Productivity tops the next government’s to do list
1 Apr 2015
The lack of discussion of youth unemployment in the Budget Statement got us thinking about which other key policy issues will be on the desks of the new employment and skills ministers after 7th May. Probably the number one priority will be productivity.
As Nigel Meager pointed out recently, the persistent absence of productivity growth is one of the surprising features of the current UK economic upturn. The latest statistics published today, which show a slight fall, provide no grounds for optimism that the productivity trend is improving. Indeed, output per worker has been flat-lining since 2007, an unprecedented performance in UK post-war history. The ‘productivity gap’ between the UK and its competitors is widening alarmingly. This matters because low productivity makes the economy less competitive (taking more labour to produce a unit of output than our rivals) and means lower wages and living standards.
The causes of the UK’s productivity deficit include: low levels of investment in innovation and research and development; declining quality of technological and transport infrastructure; structural shifts to low productivity sectors; and lack of access to finance for private sector investment. Most are beyond the policy scope of employment and skills ministers, but reinforce the perennial need for ‘joined up’ policy making and for the new ministers to work constructively with those in other departments.
Closer to home, a contributor to the productivity deficit is the relatively low level of intermediate skill attainment. Tackling this, for example by increasing both the penetration and quality of apprenticeships, will require a significant culture change across the education and training sector including among:
- Employers: to take a greater lead in designing standards with more firms providing apprenticeship places. While some large (mainly production sector) employers are at the forefront of developing and delivering high-quality apprenticeships, the involvement of smaller employers remains patchy.
- Providers: to improve the quality of training, assessed through more rigorous testing and enabling simpler progression between frameworks.
- Schools: to provide timely and impartial information to young people to enable them to make informed choices between academic and vocational options.
Many of these improvements will take time to bear fruit, and early reports of skill shortages in key sectors are already emerging as the labour market tightens further. Understanding niche skill deficits and developing effective and tailored solutions, which is likely to continue to include controlled economic immigration and further expansion of higher education and vocational training, will become increasingly important to ensure sustained economic recovery.
However, improving the supply of skills is only part of the solution. Most of those who will be employed in 2020 are already in the labour force and many are not utilising the skills they already possess or not working to their full potential. One cause of this under-employment is that unemployed people are pressured to take the first job available, for which they may not be best suited and many take jobs which are neither productive nor sustainable. A new government and a recovering economy offer the chance to reconsider the Work Programme with a view to greater emphasis on the quality rather than the quantity of employment growth.

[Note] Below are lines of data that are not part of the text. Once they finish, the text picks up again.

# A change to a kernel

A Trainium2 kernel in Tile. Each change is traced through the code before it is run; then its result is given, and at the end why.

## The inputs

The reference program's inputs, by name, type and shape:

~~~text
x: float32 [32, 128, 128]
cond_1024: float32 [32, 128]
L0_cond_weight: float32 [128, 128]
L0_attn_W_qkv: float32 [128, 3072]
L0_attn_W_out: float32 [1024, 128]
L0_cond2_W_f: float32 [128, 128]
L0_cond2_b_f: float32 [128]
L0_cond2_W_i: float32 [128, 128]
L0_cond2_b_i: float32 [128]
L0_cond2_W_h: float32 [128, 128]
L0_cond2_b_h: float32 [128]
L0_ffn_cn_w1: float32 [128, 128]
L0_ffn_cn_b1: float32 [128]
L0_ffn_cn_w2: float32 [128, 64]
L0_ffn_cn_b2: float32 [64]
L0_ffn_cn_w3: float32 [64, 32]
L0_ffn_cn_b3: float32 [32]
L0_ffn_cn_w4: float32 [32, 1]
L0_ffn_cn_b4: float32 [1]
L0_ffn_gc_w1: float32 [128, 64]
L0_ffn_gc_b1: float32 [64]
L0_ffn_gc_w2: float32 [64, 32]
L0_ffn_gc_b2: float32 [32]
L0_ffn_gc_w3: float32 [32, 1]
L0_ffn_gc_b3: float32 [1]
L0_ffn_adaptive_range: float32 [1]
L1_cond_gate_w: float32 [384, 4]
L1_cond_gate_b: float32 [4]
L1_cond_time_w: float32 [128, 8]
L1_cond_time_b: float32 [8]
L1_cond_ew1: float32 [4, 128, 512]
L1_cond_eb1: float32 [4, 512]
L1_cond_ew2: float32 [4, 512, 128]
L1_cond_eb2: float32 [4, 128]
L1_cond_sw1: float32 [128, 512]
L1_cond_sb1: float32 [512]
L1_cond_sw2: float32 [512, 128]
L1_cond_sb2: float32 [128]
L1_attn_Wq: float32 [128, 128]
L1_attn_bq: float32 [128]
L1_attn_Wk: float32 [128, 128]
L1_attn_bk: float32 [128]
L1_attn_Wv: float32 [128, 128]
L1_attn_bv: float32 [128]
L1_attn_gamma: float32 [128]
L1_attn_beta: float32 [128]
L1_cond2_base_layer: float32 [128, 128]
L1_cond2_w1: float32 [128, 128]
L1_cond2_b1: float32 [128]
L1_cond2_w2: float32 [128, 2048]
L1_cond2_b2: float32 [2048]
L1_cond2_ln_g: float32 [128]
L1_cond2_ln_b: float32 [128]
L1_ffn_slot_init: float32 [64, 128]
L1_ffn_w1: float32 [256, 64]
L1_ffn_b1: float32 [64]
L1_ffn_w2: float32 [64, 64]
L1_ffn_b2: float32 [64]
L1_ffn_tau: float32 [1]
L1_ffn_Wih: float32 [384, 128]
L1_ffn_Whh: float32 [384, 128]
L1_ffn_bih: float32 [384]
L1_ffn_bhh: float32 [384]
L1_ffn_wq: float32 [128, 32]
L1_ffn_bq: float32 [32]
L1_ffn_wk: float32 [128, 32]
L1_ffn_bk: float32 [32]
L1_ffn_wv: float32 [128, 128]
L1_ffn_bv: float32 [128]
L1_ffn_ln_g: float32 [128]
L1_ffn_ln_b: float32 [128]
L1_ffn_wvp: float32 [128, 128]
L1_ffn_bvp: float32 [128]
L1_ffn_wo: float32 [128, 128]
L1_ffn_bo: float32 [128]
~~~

Even when people with the right skills are in the right jobs, the evidence from IES and others suggests that how work is organised can make a huge difference to organisations’ performance. The role of government in encouraging employers to adopt productive working practices and effective job design is debated, but there is a clear need for better understanding of what policy initiatives can support job progression and advancement in the workplace.
Reversing the productivity trend will therefore require a concerted effort across government but won’t be the only employment-related policy goal for the next government. Ensuring equity of treatment in employment and reducing labour market disadvantage is clearly another, especially in light of increasing public concern about inequality and living standards. Which leads us on to other standout issues such as equal pay, diversity in the boardroom, the ageing workforce, self-employment, zero-hours contracts, mental health at work, and human rights and fair treatment at work. But these are all subjects for future blogs.